Exercise objective:
From the line below that contains "g_ffn: float32 [4]" to the line that contains "L0_ffn_delta_act: float32 [1]", repeat every line exactly, both ends included, and nothing else.

Task inputs:
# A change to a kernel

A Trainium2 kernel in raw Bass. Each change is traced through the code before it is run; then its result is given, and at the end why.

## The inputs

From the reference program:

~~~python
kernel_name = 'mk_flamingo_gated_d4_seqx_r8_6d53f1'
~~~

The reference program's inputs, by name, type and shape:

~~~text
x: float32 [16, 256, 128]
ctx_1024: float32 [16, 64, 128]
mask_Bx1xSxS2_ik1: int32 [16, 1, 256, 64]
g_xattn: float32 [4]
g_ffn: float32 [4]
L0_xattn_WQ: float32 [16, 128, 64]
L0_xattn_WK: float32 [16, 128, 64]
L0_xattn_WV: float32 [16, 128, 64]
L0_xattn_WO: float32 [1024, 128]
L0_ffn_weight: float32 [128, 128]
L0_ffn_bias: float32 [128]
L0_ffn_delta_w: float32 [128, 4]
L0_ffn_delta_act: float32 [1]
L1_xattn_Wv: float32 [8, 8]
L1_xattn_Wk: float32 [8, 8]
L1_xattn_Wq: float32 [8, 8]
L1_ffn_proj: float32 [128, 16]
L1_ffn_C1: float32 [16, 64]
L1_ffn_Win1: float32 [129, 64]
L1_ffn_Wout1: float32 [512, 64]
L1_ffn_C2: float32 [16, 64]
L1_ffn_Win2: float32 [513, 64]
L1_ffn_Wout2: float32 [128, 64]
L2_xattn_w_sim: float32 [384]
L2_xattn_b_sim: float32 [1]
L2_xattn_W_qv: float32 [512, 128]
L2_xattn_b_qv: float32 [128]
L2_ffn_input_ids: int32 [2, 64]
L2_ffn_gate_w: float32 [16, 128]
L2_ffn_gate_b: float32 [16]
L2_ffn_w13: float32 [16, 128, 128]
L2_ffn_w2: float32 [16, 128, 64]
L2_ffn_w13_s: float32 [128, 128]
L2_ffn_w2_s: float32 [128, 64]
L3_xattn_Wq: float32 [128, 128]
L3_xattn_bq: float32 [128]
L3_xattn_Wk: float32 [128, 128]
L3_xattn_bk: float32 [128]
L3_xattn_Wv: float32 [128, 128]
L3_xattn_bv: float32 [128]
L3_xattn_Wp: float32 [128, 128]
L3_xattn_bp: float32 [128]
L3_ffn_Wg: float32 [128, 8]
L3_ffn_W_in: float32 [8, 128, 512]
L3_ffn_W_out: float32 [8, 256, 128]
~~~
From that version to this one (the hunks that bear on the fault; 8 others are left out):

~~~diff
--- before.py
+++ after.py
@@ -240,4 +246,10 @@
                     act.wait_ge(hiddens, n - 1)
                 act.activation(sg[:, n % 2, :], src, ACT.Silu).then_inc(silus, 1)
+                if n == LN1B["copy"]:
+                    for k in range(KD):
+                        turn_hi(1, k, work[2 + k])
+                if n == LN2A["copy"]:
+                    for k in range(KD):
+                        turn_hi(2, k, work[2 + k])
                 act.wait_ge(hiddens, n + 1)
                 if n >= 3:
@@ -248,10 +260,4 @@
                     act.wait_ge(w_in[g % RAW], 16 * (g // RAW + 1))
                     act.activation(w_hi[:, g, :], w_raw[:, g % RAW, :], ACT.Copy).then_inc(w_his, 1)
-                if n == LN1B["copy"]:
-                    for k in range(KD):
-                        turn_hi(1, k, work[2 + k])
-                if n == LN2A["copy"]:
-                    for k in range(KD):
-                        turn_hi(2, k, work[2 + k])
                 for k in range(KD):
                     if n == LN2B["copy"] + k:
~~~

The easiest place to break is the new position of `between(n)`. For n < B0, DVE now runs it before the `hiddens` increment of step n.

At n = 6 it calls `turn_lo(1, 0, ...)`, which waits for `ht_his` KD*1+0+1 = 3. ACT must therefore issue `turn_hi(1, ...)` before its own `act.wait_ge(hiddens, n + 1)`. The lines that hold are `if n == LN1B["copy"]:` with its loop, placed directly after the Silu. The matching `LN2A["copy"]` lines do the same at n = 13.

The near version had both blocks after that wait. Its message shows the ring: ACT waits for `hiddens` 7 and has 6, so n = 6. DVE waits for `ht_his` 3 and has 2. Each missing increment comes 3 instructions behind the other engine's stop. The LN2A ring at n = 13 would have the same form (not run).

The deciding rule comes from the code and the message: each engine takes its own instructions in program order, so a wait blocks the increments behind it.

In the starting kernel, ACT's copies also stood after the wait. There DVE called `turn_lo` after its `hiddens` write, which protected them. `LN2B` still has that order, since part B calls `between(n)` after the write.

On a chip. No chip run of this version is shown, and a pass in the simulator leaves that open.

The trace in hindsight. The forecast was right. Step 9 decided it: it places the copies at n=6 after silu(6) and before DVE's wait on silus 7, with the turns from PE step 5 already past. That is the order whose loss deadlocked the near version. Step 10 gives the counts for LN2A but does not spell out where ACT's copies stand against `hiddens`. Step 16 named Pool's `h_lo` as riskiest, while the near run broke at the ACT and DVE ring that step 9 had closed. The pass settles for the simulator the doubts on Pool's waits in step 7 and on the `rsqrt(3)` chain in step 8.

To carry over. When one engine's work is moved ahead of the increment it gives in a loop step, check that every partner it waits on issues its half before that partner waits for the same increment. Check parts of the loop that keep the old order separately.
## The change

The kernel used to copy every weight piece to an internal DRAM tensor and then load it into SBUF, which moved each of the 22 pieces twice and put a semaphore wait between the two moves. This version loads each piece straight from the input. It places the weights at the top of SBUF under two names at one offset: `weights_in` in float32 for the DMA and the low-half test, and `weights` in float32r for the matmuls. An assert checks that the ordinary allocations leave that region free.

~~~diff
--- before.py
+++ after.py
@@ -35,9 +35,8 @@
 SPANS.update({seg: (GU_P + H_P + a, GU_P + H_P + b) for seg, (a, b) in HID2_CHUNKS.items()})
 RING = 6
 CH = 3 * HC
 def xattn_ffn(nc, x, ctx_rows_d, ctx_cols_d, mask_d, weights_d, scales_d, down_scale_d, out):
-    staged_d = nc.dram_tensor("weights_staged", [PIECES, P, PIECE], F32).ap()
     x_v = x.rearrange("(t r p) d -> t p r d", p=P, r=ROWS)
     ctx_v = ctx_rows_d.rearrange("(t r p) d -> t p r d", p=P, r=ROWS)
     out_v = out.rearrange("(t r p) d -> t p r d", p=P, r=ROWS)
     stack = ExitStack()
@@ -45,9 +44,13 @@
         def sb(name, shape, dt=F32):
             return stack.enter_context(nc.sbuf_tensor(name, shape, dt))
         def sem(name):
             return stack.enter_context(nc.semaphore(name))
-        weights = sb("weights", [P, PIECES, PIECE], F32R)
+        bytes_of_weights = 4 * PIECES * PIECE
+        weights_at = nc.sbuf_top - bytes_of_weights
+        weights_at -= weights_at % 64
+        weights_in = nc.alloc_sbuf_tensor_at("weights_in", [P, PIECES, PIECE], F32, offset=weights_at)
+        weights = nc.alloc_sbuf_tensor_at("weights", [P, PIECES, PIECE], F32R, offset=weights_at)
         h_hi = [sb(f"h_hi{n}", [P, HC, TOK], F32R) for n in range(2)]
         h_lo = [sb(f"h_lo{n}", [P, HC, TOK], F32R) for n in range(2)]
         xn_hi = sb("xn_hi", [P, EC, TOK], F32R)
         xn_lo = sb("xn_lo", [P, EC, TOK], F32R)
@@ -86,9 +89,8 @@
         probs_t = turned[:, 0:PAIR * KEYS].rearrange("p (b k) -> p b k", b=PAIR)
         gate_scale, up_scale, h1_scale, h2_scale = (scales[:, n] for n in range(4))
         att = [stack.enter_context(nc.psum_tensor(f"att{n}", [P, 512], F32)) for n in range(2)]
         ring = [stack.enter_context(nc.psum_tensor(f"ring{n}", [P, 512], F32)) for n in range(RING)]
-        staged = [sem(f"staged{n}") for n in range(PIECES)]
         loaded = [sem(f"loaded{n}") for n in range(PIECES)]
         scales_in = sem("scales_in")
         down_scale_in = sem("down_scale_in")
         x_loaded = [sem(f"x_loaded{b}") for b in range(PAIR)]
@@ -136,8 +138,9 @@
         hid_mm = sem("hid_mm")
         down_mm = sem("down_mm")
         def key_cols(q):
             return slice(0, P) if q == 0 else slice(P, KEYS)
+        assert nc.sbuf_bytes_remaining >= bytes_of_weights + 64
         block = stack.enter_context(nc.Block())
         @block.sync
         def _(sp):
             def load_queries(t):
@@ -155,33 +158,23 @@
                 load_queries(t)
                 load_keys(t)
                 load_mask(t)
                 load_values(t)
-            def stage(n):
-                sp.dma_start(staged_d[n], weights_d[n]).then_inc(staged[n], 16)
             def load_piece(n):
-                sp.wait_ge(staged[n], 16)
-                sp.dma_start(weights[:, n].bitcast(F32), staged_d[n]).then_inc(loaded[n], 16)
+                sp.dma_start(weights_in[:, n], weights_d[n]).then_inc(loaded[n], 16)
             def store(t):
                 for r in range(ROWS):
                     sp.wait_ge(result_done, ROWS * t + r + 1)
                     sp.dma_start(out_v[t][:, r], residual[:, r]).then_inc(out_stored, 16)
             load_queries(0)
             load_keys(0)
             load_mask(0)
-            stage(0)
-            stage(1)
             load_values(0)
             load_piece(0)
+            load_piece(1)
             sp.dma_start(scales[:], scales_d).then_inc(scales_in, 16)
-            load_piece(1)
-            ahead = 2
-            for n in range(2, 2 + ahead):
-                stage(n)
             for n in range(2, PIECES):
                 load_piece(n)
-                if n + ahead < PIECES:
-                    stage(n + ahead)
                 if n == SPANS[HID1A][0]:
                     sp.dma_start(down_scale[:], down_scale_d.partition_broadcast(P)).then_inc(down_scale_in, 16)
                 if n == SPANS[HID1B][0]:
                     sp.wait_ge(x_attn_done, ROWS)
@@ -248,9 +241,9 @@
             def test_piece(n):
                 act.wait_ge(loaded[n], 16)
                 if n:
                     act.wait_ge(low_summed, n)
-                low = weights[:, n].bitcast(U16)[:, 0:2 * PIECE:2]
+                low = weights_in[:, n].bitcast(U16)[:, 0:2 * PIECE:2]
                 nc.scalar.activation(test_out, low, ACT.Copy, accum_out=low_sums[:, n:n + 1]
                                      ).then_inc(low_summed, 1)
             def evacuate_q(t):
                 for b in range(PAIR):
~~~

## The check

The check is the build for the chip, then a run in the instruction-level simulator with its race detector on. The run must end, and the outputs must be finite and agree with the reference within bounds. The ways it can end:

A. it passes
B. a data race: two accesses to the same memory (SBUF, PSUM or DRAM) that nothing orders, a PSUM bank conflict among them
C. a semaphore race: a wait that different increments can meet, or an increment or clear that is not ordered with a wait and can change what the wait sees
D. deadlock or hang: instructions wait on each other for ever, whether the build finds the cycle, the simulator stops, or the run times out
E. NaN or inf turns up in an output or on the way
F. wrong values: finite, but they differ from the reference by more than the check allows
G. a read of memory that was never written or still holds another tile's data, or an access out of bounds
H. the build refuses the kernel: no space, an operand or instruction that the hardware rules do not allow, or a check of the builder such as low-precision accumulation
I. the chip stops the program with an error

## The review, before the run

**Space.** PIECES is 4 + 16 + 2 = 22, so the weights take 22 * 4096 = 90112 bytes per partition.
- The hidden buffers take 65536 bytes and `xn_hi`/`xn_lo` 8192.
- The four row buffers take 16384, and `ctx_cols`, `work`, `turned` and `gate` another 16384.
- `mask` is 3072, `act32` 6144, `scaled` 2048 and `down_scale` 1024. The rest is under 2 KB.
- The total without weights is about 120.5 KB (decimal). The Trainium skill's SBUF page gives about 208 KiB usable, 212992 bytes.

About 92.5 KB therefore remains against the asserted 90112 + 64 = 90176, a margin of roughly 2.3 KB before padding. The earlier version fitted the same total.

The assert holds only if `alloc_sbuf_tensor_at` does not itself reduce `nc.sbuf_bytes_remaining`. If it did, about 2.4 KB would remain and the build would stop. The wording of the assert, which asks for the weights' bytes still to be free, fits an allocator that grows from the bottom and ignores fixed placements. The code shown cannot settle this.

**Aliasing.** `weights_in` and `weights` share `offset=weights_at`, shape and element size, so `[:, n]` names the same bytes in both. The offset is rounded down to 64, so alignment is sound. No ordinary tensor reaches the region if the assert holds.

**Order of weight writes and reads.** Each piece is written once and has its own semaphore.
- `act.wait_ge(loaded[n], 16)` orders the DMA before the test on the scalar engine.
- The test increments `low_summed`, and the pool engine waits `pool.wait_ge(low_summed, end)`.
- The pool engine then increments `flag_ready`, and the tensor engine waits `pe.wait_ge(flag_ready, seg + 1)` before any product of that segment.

Answer to this exercise:
g_ffn: float32 [4]
L0_xattn_WQ: float32 [16, 128, 64]
L0_xattn_WK: float32 [16, 128, 64]
L0_xattn_WV: float32 [16, 128, 64]
L0_xattn_WO: float32 [1024, 128]
L0_ffn_weight: float32 [128, 128]
L0_ffn_bias: float32 [128]
L0_ffn_delta_w: float32 [128, 4]
L0_ffn_delta_act: float32 [1]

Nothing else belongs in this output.